[Material provided]
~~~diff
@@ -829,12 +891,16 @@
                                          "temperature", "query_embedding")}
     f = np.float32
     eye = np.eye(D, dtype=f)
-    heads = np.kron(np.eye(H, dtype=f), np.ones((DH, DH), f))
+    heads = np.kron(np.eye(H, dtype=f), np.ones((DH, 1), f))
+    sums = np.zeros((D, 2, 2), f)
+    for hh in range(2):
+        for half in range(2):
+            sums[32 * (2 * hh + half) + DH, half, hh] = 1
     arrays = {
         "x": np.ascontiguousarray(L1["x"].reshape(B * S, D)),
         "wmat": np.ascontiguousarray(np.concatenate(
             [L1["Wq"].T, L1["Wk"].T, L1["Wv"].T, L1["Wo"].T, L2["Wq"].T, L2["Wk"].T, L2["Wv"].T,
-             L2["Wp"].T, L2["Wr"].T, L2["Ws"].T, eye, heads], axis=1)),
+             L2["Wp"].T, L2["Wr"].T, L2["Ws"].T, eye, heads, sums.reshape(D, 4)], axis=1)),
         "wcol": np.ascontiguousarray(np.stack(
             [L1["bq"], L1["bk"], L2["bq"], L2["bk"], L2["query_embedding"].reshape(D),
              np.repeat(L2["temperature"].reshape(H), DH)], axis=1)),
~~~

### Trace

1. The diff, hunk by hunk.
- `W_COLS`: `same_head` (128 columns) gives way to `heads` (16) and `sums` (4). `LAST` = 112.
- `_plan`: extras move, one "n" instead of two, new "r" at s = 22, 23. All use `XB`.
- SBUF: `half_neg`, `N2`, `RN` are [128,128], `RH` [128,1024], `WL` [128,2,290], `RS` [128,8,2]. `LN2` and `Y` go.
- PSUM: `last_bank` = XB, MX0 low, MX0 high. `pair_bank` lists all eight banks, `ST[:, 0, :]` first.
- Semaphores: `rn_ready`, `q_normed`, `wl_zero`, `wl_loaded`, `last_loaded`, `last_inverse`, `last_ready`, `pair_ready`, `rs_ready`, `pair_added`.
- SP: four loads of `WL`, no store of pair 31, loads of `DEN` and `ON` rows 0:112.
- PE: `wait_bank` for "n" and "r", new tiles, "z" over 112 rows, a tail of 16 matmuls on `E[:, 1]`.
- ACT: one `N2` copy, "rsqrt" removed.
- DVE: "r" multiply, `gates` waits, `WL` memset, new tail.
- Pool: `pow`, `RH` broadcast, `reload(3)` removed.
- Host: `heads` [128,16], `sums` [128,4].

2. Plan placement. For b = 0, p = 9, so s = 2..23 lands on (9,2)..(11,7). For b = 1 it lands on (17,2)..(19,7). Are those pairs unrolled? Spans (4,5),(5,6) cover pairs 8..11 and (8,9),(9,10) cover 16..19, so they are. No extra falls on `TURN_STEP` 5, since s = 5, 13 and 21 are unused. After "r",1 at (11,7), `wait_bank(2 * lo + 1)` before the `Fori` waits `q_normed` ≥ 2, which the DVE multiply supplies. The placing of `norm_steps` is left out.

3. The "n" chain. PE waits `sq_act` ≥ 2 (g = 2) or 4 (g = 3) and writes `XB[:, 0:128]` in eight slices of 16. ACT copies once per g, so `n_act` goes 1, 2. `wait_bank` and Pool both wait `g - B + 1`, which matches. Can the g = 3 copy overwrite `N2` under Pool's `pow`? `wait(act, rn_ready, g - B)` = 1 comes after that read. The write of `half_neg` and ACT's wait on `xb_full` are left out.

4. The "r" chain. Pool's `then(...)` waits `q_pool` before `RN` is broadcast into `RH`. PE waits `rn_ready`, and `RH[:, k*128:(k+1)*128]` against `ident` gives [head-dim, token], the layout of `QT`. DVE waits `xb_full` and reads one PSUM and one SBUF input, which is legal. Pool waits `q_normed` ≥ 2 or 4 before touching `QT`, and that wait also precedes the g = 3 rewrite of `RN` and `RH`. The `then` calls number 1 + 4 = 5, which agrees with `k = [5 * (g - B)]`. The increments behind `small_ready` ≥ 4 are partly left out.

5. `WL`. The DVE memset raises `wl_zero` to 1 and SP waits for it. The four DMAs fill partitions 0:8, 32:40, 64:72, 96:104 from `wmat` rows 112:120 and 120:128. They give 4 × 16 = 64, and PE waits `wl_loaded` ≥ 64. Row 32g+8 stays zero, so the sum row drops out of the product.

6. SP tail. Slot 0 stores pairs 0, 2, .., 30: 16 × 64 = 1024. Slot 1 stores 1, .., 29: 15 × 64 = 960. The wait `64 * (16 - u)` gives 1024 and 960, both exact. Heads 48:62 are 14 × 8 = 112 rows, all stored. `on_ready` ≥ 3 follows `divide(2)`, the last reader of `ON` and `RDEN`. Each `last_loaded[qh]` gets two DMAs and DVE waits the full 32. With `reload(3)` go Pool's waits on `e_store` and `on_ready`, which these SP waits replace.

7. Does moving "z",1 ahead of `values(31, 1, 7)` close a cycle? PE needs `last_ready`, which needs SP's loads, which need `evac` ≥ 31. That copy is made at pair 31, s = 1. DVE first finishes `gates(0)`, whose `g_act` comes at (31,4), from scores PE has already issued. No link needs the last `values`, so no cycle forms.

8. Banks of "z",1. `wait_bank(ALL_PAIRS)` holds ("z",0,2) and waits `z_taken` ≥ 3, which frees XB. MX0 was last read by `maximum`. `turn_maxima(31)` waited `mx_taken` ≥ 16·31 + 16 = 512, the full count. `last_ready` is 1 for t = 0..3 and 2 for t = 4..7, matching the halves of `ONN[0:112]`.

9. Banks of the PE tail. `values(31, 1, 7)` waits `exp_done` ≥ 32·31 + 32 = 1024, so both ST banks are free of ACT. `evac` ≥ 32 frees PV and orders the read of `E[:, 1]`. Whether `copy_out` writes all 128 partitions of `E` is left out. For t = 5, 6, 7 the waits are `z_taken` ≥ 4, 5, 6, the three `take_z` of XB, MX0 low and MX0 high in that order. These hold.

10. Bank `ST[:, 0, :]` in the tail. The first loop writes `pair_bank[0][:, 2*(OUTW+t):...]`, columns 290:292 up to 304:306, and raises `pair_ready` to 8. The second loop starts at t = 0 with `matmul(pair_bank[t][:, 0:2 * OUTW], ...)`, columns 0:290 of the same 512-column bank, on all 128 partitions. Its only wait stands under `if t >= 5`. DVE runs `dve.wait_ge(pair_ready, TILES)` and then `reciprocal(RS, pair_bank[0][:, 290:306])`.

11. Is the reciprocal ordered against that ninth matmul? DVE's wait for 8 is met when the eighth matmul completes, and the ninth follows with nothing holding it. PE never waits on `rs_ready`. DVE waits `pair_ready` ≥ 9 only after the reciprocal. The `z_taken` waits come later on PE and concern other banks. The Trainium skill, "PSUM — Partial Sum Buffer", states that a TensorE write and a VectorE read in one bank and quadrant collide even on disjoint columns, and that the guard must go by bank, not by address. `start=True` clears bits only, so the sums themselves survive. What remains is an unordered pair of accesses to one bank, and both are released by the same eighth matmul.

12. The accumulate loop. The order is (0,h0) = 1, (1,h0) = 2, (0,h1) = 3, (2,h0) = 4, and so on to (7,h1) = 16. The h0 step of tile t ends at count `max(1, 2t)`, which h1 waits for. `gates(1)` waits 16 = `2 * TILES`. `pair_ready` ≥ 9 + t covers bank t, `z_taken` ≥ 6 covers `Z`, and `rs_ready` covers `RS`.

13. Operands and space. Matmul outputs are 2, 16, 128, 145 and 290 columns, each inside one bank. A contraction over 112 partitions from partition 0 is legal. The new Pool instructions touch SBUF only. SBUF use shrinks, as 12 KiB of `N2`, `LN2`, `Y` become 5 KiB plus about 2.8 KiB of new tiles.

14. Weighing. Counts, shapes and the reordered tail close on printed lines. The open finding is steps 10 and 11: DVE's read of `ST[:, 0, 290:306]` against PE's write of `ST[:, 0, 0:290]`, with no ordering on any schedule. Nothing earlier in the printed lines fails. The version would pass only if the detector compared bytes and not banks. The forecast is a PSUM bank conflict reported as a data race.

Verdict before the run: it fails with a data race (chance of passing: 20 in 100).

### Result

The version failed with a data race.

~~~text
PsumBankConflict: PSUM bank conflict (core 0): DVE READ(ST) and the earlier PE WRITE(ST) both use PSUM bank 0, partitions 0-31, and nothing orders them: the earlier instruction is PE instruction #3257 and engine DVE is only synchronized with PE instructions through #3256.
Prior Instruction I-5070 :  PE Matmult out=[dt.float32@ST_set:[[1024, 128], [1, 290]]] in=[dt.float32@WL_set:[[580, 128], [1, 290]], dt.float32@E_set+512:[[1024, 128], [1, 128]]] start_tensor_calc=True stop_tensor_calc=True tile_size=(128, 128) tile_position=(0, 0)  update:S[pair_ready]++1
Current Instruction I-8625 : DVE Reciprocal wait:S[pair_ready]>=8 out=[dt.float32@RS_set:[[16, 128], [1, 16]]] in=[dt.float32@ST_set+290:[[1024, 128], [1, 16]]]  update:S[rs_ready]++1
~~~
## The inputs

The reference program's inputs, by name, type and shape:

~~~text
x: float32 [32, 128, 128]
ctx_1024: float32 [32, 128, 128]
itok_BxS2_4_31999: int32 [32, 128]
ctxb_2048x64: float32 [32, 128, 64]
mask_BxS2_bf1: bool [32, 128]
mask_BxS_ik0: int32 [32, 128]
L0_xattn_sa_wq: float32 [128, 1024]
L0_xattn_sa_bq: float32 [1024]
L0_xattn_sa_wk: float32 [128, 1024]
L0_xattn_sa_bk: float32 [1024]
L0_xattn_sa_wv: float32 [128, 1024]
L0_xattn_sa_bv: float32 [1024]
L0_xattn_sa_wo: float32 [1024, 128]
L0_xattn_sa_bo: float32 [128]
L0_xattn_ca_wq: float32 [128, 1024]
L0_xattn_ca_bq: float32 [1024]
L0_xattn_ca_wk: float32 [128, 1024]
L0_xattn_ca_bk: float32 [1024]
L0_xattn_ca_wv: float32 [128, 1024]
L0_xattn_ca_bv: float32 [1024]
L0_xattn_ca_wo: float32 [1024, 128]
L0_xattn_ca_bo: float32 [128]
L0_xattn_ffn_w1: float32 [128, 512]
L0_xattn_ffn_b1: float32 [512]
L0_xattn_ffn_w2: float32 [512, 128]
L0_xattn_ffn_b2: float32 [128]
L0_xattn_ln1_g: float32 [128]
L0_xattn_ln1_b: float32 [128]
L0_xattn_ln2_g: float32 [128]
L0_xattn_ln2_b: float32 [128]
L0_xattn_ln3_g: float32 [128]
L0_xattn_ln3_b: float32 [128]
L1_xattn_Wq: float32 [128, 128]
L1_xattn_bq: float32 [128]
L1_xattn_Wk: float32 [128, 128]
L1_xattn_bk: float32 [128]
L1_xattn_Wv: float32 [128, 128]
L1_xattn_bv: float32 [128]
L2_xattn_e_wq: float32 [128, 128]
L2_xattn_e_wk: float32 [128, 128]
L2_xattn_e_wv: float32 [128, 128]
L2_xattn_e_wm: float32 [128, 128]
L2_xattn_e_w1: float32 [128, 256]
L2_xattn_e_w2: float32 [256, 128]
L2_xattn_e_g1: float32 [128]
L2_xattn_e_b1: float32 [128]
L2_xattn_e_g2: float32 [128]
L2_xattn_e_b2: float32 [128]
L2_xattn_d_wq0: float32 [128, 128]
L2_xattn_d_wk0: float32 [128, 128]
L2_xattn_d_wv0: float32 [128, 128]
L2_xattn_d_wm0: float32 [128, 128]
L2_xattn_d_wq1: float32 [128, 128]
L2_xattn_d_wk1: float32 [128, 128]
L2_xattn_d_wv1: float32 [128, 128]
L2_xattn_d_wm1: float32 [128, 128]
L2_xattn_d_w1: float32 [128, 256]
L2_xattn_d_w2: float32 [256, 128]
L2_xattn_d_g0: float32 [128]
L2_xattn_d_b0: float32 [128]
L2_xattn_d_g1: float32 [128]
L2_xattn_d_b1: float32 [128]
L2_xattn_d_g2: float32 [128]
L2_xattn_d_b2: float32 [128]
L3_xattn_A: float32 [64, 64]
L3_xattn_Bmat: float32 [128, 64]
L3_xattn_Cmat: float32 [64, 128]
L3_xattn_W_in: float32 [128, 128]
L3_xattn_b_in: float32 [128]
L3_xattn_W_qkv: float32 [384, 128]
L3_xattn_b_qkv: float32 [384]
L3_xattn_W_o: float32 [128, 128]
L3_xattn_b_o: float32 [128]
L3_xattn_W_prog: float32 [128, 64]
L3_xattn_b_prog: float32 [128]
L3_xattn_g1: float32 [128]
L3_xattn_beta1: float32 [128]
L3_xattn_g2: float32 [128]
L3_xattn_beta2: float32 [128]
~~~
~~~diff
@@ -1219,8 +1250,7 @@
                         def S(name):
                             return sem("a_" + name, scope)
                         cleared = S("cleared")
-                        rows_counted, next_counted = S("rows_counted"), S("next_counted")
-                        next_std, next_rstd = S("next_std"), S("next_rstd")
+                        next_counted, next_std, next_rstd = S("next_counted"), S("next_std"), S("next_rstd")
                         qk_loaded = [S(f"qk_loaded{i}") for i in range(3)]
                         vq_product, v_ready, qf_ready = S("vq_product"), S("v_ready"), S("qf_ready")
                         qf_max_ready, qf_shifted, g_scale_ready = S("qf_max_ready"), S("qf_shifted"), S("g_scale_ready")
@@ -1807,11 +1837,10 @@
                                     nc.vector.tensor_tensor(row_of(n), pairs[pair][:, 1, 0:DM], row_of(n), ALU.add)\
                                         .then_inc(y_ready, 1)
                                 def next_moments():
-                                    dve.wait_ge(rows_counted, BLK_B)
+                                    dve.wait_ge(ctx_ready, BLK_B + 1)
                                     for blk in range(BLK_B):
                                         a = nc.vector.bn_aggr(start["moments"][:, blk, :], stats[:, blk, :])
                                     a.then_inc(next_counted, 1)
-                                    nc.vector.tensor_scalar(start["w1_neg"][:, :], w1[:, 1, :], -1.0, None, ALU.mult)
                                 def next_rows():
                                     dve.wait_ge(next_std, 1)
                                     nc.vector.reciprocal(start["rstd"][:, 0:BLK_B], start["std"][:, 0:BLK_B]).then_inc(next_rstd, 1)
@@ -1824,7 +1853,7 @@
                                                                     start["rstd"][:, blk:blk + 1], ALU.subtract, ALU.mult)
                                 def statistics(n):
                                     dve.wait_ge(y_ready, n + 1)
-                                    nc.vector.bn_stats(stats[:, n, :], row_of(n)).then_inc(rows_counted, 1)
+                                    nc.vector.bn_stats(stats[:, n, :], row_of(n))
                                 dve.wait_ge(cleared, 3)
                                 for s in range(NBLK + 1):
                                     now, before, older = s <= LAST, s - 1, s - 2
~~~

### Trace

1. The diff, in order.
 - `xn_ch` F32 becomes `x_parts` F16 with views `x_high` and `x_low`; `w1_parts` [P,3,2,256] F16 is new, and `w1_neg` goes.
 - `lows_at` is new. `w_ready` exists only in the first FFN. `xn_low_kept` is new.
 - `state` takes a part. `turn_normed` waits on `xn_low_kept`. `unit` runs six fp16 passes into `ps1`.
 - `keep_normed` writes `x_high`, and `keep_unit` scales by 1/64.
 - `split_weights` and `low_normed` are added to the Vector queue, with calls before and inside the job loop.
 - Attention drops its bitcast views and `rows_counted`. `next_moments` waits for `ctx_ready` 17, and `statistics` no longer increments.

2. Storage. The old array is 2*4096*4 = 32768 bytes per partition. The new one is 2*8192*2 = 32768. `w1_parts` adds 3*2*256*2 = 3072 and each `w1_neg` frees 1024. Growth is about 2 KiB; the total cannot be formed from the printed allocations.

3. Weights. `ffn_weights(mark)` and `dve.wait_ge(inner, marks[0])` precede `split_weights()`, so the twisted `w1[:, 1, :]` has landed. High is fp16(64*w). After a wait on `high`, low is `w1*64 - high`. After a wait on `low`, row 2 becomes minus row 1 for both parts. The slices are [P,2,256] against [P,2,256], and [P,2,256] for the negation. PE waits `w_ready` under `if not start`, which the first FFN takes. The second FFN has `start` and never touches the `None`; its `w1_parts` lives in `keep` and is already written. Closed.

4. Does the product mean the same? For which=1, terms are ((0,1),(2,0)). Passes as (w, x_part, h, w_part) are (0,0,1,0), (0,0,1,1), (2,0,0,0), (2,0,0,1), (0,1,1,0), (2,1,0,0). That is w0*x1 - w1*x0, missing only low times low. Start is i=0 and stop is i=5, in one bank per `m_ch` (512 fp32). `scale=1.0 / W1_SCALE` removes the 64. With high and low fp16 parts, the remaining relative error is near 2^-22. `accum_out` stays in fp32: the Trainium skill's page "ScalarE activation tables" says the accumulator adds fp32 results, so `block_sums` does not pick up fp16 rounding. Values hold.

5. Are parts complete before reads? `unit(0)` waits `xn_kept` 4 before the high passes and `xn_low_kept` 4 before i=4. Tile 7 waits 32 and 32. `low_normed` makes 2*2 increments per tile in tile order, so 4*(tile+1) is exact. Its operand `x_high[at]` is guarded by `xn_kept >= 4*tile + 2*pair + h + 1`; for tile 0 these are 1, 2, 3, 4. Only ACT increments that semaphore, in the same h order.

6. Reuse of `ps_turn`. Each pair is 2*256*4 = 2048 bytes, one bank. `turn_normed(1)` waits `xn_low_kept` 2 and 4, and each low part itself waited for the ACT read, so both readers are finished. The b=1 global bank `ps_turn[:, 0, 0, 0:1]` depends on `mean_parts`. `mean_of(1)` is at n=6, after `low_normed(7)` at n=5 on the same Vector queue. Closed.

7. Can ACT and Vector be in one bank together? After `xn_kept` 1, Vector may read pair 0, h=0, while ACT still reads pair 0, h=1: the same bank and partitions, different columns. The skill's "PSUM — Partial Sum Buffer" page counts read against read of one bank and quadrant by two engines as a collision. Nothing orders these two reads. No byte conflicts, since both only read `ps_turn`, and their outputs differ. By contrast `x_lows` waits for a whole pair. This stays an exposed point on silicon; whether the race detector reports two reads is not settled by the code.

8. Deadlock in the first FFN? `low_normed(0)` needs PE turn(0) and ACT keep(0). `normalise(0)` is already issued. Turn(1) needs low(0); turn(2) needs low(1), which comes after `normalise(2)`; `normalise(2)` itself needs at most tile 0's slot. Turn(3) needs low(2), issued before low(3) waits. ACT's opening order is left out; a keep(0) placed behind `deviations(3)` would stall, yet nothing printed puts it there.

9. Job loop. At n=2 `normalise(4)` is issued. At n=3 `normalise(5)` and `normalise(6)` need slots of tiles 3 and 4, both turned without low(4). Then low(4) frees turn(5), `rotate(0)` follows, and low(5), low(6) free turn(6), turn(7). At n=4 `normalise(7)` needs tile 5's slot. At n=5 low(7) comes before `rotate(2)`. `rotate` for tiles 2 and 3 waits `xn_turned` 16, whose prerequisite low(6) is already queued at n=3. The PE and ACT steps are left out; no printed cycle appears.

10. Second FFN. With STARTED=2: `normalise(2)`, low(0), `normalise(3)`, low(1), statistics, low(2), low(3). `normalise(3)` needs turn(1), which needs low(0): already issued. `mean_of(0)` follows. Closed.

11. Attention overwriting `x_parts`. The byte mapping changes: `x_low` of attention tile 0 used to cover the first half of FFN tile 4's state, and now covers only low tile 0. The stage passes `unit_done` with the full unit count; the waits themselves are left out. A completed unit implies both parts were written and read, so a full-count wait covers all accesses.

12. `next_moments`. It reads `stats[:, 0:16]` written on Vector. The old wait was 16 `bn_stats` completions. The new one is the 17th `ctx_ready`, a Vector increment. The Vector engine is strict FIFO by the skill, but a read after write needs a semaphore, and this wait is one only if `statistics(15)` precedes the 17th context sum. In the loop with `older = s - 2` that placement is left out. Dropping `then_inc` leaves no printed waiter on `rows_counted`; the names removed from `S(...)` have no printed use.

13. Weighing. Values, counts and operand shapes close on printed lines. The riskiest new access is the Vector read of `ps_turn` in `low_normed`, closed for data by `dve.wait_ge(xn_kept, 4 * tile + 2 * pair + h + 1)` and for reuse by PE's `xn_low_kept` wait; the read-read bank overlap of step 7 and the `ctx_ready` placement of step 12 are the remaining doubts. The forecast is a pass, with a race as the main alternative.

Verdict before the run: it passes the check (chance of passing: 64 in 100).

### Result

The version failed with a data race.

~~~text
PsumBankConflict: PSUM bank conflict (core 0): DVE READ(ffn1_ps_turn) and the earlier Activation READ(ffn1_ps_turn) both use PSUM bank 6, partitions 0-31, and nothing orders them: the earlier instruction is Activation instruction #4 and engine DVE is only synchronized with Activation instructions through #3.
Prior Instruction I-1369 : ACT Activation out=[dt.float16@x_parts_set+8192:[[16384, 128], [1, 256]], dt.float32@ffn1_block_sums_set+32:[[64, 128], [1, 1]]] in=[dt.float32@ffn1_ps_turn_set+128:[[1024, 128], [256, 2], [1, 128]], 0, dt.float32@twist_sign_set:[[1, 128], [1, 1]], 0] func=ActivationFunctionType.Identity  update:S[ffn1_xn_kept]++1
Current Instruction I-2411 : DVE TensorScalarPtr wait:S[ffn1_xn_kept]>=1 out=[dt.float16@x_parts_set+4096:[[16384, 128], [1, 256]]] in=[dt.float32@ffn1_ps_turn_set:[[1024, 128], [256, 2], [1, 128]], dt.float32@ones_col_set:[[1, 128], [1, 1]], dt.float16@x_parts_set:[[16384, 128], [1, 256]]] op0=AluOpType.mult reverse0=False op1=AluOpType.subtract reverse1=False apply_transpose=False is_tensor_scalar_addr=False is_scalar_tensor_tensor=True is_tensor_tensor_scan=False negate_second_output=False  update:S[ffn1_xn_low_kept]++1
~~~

[Exercise]
Please say how many lines in the records above contain the string "chance", giving no other words.

[Task answer]
2